[MCA] Add an experimental MicroOpQueue stage.

This patch adds an experimental stage named MicroOpQueueStage. MicroOpQueueStage can be used to simulate a hardware micro-op queue (basically, a decoupling queue between 'decode' and 'dispatch'). Users can specify a queue size, as well as a optional MaxIPC (which - in the absence of a "Decoders" stage - can be used to simulate a different throughput from the decoders). This stage is added to the default pipeline between the EntryStage and the DispatchStage only if PipelineOption::MicroOpQueue is different than zero. By default, llvm-mca sets PipelineOption::MicroOpQueue to the value of hidden flag -micro-op-queue-size. Throughput from the decoder can be simulated via another hidden flag named -decoder-throughput. That flag allows us to quickly experiment with different frontend throughputs. For targets that declare a loop buffer, flag -decoder-throughput allows users to do multiple runs, each time simulating a different throughput from the decoders. This stage can/will be extended in future. For example, we could add a "buffer full" event to notify bottlenecks caused by backpressure. flag -decoder-throughput would probably go away if in future we delegate to another stage (DecoderStage?) the simulation of a (potentially variable) throughput from the decoders. For now, flag -decoder-throughput is "good enough" to run some simple experiments. Differential Revision: https://reviews.llvm.org/D59928 llvm-svn: 357248
2019-03-29 12:15:37 +00:00 · 2019-03-29 12:15:37 +00:00 · e074ac60b4
parent 2b766ed774
commit e074ac60b4
7 changed files with 289 additions and 6 deletions
--- a/llvm/include/llvm/MCA/Context.h
+++ b/llvm/include/llvm/MCA/Context.h
@ -31,11 +31,15 @@ namespace mca {
 /// This is a convenience struct to hold the parameters necessary for creating
 /// the pre-built "default" out-of-order pipeline.
 struct PipelineOptions {
-  PipelineOptions(unsigned DW, unsigned RFS, unsigned LQS, unsigned SQS,
-                  bool NoAlias, bool ShouldEnableBottleneckAnalysis = false)

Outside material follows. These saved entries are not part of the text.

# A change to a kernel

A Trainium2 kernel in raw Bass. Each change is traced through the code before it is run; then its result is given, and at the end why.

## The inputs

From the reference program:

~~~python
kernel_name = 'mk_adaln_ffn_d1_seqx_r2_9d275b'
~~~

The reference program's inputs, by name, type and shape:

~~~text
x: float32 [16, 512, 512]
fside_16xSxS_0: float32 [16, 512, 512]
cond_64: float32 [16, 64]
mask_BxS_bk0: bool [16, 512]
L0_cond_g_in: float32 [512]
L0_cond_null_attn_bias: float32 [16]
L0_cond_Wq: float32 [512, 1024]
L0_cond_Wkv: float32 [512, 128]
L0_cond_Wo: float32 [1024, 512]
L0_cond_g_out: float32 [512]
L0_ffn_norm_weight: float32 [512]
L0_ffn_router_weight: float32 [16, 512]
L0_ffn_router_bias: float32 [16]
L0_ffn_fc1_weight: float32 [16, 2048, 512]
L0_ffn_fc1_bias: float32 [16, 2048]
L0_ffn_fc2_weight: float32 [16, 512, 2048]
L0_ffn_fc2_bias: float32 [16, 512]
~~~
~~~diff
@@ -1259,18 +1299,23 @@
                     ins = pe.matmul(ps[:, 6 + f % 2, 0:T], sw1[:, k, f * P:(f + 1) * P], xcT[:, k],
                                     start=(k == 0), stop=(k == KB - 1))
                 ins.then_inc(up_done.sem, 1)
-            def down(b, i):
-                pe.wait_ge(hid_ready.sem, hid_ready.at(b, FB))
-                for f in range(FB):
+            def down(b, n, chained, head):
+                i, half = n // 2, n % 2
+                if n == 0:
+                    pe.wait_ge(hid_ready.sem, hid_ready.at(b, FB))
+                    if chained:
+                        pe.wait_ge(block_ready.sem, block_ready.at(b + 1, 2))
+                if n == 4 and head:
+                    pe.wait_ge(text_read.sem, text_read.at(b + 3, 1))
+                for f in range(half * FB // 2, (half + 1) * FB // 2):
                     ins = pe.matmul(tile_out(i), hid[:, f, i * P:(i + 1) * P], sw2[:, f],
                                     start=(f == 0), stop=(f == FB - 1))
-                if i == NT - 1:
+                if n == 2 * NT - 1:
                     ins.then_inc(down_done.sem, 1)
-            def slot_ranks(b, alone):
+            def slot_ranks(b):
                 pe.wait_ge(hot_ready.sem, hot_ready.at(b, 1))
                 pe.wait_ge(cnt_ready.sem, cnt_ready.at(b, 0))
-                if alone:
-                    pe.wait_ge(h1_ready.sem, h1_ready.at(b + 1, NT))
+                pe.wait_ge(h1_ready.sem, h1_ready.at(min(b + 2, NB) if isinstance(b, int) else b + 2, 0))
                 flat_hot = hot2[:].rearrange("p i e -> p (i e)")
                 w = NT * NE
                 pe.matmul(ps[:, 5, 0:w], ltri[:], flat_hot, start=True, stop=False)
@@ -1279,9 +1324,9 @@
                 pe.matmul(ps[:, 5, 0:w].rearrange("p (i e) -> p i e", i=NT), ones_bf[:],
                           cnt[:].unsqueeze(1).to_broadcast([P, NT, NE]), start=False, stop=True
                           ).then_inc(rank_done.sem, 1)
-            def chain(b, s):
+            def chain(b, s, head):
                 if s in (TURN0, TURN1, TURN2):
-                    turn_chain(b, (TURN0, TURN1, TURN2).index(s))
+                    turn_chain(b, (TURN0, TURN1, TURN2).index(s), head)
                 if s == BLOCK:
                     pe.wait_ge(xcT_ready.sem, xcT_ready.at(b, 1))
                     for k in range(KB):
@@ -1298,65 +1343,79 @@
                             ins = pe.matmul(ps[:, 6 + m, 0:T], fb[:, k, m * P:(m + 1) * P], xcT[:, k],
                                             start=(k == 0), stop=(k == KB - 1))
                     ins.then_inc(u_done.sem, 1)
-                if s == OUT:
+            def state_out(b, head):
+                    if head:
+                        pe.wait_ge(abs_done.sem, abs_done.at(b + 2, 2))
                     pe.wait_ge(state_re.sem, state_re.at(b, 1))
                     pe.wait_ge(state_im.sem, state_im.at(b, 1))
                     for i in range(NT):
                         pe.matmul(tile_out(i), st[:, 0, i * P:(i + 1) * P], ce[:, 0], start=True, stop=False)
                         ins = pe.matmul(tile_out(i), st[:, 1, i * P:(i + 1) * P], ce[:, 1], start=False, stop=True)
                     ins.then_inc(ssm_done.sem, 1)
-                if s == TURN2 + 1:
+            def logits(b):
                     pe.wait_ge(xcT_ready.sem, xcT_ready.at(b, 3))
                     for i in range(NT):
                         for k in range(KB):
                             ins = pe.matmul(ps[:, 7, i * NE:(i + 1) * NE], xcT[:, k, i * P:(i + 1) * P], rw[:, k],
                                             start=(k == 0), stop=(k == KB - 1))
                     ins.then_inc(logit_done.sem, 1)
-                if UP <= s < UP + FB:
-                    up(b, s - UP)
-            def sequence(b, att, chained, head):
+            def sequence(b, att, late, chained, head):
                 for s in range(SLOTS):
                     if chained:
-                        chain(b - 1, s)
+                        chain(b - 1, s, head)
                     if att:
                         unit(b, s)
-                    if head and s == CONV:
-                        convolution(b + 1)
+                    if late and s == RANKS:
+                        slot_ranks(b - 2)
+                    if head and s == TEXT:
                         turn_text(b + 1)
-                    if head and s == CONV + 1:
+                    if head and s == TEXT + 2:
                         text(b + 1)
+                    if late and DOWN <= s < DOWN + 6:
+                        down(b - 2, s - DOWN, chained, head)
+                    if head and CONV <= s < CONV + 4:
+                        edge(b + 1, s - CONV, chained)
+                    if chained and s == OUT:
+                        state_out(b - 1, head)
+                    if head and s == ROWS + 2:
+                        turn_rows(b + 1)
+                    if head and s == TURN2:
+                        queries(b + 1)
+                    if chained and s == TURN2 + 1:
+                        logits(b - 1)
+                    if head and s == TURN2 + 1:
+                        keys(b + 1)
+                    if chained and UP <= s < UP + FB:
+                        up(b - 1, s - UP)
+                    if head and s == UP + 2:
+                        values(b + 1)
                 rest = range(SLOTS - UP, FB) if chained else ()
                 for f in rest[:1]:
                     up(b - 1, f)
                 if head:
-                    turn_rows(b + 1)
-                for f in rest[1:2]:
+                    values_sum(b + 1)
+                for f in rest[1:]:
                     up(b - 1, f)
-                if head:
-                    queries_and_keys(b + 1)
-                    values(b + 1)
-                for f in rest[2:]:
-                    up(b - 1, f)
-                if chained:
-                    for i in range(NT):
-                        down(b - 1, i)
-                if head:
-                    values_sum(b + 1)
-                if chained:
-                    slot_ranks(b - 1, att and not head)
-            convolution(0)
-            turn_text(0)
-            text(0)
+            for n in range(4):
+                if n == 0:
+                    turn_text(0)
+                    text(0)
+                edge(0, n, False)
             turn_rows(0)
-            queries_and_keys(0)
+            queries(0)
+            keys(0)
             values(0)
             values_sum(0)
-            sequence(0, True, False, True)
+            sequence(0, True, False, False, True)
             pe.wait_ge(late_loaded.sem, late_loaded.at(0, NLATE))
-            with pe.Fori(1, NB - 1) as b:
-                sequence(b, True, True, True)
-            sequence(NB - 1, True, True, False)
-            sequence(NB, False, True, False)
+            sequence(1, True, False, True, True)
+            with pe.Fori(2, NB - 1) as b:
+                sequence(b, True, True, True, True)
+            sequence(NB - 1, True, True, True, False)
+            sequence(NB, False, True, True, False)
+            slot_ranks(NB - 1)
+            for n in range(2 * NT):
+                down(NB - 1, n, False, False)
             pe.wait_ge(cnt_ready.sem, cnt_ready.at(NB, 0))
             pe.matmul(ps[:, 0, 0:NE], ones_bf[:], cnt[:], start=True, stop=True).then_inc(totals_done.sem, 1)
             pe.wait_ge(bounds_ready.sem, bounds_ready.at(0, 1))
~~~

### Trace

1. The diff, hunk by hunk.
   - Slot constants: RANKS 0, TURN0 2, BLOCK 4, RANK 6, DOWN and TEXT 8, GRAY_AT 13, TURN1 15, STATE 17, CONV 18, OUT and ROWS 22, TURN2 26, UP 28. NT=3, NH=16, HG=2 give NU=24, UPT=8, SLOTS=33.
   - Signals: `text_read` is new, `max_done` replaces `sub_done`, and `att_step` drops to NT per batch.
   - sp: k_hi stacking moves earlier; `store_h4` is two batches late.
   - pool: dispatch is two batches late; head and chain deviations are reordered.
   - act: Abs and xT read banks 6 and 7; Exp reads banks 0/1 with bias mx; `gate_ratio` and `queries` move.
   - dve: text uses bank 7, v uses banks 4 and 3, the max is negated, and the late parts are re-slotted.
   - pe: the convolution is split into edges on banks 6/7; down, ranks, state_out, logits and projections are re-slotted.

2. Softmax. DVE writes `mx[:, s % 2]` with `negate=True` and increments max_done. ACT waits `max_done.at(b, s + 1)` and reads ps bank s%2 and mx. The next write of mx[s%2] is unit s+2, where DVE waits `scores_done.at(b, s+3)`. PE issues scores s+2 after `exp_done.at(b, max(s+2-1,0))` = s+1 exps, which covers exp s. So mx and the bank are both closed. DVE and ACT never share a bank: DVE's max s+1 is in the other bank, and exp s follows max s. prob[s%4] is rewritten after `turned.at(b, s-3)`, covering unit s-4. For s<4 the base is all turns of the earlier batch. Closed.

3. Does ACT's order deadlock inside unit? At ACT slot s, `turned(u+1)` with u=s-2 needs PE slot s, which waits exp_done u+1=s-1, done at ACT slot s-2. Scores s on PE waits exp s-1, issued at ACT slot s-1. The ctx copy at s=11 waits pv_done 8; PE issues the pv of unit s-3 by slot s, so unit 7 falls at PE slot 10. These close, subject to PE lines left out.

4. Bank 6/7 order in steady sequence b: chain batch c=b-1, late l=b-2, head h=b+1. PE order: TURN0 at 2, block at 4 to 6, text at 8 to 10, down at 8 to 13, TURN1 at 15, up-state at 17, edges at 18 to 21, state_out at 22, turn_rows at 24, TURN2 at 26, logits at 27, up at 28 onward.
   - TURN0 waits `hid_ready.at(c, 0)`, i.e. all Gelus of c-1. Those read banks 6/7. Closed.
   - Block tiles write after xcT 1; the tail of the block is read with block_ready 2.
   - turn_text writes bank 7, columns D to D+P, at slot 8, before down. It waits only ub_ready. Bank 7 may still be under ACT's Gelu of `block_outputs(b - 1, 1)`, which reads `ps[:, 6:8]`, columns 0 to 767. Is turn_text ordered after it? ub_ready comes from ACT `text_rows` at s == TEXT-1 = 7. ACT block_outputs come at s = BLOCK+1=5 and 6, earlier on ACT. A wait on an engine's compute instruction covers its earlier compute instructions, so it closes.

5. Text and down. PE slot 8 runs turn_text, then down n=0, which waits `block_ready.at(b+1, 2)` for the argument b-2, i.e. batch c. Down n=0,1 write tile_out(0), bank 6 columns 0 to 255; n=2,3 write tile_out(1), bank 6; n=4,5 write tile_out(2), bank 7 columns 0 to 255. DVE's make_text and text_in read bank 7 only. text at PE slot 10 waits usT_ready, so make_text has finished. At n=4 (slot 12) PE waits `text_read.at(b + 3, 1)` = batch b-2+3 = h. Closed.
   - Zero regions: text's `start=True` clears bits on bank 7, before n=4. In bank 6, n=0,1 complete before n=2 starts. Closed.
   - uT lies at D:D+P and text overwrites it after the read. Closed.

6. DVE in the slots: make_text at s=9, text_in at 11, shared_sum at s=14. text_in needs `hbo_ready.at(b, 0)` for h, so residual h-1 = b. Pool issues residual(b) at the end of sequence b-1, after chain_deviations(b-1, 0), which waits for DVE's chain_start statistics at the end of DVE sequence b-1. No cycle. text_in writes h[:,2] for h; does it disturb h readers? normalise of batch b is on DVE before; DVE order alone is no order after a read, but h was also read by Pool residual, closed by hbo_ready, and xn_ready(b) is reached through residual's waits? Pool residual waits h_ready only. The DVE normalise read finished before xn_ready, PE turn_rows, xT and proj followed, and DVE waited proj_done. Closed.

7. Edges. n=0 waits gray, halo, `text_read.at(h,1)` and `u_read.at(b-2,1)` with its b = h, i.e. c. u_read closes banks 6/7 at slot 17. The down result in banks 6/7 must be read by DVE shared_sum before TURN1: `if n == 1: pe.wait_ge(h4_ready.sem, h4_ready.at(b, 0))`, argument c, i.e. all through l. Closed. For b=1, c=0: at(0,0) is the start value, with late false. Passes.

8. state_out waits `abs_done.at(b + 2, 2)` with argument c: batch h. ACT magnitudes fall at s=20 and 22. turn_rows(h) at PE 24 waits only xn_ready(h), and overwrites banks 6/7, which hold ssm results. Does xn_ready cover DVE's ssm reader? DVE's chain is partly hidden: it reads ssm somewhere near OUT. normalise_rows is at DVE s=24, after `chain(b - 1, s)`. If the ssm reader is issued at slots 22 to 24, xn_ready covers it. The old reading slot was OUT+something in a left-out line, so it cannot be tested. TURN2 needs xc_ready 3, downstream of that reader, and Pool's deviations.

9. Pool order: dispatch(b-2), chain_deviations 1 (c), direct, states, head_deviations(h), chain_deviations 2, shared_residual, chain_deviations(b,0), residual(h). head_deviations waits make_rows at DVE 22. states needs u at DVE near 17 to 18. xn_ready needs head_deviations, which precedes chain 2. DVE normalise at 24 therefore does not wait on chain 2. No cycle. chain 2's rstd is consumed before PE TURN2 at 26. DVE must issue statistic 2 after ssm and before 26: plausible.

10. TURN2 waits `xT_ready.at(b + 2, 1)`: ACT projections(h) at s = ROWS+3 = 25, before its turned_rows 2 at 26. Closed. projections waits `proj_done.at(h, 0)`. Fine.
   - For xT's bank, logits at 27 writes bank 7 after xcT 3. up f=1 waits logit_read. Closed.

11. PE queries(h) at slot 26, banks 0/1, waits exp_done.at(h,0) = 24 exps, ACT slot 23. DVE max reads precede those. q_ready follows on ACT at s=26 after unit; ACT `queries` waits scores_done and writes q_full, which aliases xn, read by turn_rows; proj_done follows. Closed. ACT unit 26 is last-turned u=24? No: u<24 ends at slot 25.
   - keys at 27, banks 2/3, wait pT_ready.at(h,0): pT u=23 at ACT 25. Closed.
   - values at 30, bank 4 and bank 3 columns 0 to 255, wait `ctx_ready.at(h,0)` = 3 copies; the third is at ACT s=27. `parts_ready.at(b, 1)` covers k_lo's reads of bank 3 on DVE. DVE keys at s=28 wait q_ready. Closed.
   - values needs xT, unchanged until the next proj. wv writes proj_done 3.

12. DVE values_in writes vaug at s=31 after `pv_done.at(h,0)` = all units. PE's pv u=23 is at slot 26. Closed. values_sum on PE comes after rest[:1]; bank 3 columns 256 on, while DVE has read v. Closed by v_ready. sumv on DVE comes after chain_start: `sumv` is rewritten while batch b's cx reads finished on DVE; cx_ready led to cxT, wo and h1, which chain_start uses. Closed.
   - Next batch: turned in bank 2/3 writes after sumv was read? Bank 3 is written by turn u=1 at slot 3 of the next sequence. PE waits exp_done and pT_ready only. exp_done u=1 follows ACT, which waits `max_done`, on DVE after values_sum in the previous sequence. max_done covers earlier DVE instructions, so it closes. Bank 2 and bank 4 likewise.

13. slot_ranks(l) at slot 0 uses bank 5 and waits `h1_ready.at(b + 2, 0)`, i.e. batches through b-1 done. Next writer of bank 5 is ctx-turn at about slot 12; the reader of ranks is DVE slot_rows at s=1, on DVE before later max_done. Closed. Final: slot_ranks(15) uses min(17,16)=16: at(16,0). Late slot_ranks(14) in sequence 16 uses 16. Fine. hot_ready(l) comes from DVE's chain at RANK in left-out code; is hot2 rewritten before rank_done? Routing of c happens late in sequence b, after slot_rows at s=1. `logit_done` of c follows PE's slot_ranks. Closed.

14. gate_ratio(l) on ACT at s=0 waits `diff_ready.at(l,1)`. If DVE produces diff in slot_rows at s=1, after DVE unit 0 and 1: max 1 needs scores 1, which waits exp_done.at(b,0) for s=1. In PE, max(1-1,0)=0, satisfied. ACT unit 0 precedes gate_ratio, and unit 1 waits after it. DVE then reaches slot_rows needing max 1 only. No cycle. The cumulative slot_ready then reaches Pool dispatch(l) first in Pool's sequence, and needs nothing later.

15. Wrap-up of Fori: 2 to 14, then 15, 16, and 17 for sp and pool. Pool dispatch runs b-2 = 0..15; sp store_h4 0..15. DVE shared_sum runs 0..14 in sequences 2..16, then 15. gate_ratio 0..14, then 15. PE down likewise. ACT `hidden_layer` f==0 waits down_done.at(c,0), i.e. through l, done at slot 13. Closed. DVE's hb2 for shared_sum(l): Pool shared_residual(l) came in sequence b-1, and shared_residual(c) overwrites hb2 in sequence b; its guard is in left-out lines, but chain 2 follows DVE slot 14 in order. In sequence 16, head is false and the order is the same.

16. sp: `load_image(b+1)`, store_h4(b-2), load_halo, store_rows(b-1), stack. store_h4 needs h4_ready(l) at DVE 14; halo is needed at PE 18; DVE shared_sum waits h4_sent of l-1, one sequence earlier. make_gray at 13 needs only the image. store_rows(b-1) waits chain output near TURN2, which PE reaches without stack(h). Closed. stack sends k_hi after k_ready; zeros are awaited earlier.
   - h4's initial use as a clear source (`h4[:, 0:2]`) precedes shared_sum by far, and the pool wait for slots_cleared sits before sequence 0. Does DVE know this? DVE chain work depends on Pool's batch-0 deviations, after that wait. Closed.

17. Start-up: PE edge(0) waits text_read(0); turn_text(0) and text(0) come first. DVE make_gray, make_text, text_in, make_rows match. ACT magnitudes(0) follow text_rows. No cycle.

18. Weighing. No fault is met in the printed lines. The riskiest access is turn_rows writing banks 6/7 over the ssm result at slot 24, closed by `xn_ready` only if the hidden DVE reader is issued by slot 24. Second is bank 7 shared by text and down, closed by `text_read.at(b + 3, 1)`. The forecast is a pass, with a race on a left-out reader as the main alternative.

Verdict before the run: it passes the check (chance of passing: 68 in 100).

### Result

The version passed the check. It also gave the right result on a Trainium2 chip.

-      : DispatchWidth(DW), RegisterFileSize(RFS), LoadQueueSize(LQS),
+  PipelineOptions(unsigned UOPQSize, unsigned DecThr, unsigned DW, unsigned RFS,
+                  unsigned LQS, unsigned SQS, bool NoAlias,
+                  bool ShouldEnableBottleneckAnalysis = false)
+      : MicroOpQueueSize(UOPQSize), DecodersThroughput(DecThr),
+        DispatchWidth(DW), RegisterFileSize(RFS), LoadQueueSize(LQS),
        StoreQueueSize(SQS), AssumeNoAlias(NoAlias),
        EnableBottleneckAnalysis(ShouldEnableBottleneckAnalysis) {}
+  unsigned MicroOpQueueSize;
+  unsigned DecodersThroughput; // Instructions per cycle.
  unsigned DispatchWidth;
  unsigned RegisterFileSize;
  unsigned LoadQueueSize;
--- a/llvm/include/llvm/MCA/Stages/MicroOpQueueStage.h
+++ b/llvm/include/llvm/MCA/Stages/MicroOpQueueStage.h
@ -0,0 +1,88 @@
+//===---------------------- MicroOpQueueStage.h -----------------*- C++ -*-===//
+//
+// Part of the LLVM Project, under the Apache License v2.0 with LLVM Exceptions.
+// See https://llvm.org/LICENSE.txt for license information.
+// SPDX-License-Identifier: Apache-2.0 WITH LLVM-exception
+//
+//===----------------------------------------------------------------------===//
+/// \file
+///
+/// This file defines a stage that implements a queue of micro opcodes.
+/// It can be used to simulate a hardware micro-op queue that serves opcodes to
+/// the out of order backend.
+///
+//===----------------------------------------------------------------------===//
+
+#ifndef LLVM_MCA_MICRO_OP_QUEUE_STAGE_H
+#define LLVM_MCA_MICRO_OP_QUEUE_STAGE_H
+
+#include "llvm/ADT/SmallVector.h"
+#include "llvm/MCA/Stages/Stage.h"
+
+namespace llvm {
+namespace mca {
+
+/// A stage that simulates a queue of instruction opcodes.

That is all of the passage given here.